[Records excerpted from a collection]
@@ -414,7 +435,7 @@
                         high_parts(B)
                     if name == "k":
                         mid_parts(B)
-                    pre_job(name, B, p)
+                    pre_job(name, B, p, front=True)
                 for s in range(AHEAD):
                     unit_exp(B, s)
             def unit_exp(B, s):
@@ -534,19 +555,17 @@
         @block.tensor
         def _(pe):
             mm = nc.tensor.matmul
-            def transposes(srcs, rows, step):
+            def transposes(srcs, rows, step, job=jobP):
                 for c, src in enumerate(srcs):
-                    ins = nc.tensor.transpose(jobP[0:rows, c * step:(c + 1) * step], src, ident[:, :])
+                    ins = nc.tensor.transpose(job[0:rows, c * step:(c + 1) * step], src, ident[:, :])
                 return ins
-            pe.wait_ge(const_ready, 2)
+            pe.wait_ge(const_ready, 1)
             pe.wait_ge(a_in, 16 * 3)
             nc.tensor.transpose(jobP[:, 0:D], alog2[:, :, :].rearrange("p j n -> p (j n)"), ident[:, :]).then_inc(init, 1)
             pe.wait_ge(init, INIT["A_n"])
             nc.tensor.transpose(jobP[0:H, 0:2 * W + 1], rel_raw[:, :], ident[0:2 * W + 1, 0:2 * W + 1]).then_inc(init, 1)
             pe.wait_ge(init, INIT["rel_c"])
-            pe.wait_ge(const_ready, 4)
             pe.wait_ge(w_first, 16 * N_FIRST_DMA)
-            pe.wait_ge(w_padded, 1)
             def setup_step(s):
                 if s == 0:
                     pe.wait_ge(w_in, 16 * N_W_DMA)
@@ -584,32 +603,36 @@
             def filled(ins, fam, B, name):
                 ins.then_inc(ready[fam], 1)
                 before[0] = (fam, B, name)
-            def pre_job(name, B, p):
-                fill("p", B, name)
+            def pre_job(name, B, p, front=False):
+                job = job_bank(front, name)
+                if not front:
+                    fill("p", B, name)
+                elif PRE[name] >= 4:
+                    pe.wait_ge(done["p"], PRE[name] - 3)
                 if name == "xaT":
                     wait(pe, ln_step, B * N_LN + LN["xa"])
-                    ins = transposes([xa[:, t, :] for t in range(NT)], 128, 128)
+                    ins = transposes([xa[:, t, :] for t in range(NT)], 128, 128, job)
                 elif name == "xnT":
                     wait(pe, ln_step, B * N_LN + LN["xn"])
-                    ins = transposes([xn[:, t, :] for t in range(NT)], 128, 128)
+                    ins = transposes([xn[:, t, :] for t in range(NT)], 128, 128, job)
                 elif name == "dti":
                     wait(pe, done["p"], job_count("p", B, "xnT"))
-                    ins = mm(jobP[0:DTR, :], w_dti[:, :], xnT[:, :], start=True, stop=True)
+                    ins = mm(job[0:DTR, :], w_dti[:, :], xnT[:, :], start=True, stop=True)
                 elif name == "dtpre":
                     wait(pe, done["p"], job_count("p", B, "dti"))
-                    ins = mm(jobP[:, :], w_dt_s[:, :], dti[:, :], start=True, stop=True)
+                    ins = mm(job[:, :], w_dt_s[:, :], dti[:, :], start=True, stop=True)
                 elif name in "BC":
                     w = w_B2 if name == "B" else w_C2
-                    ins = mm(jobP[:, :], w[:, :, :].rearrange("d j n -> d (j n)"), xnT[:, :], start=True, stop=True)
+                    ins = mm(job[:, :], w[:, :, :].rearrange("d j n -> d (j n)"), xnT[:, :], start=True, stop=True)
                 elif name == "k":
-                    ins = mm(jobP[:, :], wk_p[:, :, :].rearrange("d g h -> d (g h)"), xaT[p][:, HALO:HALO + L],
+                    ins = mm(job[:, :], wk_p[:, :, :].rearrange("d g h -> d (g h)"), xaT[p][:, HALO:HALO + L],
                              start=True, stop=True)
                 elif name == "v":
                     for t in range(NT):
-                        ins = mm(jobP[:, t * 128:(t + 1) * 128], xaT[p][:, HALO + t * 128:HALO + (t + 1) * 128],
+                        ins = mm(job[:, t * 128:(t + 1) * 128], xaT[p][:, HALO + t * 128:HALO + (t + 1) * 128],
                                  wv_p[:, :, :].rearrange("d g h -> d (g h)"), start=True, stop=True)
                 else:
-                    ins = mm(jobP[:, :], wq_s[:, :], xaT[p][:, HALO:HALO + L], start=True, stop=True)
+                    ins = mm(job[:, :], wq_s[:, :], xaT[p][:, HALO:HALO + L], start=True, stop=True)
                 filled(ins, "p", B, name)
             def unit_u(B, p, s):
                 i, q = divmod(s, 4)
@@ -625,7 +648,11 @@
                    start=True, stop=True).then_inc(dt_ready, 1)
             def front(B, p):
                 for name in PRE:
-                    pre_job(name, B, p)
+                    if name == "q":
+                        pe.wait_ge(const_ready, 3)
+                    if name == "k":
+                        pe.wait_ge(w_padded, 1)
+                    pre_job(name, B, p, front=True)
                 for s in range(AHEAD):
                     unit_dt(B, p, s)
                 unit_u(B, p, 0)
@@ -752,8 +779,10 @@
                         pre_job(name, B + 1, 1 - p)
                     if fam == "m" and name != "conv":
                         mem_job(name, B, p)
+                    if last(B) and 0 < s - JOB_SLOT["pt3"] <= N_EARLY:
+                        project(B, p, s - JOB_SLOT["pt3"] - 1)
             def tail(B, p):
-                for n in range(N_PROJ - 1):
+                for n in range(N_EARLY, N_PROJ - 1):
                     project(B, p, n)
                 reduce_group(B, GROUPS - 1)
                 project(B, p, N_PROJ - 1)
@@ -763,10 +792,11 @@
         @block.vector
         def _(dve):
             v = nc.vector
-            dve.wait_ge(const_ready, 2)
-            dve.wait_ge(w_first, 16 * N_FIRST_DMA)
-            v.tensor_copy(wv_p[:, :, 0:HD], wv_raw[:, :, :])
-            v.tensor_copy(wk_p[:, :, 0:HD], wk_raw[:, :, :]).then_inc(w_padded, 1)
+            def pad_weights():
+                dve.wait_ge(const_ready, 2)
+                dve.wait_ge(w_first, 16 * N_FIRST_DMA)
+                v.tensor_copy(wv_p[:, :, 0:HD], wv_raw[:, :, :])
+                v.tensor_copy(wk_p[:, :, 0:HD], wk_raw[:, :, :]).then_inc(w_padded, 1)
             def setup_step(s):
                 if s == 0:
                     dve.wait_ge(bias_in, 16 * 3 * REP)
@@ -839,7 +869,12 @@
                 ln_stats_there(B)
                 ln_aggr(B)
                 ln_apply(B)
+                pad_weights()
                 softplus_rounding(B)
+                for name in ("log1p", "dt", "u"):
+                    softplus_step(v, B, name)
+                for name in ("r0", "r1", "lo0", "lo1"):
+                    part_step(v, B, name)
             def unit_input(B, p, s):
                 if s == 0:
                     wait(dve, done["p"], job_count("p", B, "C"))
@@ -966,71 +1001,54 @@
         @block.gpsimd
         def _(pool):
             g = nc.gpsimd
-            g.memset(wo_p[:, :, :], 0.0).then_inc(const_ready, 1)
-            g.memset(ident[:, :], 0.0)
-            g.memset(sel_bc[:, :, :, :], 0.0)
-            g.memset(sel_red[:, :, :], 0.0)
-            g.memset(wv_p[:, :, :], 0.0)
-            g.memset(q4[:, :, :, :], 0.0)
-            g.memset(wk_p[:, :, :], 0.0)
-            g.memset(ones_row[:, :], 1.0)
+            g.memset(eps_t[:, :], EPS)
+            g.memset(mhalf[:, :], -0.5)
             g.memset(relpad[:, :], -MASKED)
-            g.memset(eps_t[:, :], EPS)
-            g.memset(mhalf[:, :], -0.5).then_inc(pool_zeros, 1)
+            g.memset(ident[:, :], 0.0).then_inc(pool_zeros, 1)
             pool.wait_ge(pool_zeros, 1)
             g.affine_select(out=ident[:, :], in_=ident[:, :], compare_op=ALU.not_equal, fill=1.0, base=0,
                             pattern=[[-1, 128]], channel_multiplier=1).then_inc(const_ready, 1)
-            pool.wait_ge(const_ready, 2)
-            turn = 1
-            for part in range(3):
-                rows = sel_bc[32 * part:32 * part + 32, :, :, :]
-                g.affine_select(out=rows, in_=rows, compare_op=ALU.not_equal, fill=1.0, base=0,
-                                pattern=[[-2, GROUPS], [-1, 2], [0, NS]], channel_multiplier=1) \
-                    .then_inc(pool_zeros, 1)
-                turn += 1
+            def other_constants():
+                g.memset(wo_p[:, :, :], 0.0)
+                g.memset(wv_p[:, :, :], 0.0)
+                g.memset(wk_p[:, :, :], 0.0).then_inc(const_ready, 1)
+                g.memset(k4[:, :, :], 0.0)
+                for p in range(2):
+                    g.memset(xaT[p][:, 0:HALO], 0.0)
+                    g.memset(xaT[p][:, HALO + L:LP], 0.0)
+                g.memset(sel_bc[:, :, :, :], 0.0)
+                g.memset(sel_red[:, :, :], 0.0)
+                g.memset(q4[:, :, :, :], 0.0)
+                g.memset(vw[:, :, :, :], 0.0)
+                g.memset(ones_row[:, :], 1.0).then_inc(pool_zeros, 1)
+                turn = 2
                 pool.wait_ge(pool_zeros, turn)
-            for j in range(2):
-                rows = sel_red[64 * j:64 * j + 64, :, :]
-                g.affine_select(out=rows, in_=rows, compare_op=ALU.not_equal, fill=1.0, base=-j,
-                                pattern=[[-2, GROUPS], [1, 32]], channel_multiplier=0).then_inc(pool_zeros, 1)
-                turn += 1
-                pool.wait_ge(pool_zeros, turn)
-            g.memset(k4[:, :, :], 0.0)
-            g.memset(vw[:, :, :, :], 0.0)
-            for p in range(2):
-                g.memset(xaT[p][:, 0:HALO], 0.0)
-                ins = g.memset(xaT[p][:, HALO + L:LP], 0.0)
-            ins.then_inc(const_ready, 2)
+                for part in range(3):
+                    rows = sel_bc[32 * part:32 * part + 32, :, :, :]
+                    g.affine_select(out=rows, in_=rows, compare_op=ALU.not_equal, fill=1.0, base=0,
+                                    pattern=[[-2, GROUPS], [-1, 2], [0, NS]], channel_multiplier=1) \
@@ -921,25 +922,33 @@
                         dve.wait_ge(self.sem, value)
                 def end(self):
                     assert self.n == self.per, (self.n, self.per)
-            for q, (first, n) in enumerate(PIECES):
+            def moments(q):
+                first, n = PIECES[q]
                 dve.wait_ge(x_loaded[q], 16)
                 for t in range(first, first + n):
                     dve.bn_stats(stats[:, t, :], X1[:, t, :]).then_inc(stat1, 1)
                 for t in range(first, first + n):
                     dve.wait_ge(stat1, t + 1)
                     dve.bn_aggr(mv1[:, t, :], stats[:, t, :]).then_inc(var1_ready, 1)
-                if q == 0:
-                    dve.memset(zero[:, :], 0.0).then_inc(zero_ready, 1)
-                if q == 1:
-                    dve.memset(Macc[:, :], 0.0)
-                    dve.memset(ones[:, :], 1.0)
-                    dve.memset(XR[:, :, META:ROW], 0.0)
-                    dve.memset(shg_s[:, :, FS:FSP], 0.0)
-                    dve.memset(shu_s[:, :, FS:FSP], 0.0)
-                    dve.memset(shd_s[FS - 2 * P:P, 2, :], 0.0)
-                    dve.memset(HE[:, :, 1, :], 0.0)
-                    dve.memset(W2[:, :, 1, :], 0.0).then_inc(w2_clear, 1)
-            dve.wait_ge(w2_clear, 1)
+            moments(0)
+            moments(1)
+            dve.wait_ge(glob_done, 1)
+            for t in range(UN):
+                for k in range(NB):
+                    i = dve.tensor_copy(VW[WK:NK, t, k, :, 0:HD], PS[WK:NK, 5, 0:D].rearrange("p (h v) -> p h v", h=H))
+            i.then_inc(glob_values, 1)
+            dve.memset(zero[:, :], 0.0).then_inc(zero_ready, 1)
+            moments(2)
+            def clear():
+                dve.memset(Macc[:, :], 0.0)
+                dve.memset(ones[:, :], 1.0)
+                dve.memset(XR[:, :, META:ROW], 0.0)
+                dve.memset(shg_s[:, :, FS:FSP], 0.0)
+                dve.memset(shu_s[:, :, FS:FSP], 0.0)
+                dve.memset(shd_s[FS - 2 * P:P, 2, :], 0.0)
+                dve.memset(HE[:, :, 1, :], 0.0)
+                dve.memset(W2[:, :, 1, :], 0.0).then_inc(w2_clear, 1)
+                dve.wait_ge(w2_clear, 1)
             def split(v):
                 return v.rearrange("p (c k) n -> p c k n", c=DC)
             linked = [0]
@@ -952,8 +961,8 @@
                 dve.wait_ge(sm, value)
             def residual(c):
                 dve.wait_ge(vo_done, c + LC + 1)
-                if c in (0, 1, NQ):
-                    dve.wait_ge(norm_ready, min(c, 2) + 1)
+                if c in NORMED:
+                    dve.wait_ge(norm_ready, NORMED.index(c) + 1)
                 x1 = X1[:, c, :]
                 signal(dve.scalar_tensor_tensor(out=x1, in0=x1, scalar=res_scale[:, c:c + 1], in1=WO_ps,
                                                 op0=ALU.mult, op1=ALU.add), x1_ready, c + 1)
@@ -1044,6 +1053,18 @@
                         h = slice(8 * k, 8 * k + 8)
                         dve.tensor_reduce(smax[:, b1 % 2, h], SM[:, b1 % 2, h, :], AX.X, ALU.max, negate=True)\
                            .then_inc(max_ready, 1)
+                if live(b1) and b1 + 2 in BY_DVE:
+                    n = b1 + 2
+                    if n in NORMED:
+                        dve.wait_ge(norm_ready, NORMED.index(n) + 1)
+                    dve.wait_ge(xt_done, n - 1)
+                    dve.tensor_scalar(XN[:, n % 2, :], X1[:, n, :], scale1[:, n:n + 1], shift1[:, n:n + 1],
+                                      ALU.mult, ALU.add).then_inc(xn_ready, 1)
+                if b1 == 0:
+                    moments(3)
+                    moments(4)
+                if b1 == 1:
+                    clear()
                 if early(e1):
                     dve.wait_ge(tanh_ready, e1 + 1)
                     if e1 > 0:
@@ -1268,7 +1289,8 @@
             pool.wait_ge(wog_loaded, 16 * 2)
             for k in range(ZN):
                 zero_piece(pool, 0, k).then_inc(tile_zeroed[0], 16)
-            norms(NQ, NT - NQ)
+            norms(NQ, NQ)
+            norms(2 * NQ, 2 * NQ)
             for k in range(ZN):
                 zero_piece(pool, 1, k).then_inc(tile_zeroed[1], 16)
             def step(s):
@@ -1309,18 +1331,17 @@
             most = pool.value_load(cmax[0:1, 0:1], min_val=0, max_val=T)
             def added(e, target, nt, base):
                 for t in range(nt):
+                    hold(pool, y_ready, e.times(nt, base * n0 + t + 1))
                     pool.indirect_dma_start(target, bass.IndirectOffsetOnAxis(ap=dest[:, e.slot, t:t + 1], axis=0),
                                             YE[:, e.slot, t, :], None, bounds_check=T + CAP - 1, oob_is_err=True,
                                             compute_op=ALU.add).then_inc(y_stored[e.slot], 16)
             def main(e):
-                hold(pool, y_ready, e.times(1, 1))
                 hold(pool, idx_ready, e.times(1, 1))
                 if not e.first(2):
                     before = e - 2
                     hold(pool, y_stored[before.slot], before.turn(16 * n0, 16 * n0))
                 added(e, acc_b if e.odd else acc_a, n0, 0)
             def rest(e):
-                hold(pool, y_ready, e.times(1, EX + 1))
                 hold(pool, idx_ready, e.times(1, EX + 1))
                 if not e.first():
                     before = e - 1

— Task to complete —
In the records above, how many lines include "PIECES"? Answer with the number alone.

— Result for this exercise —
2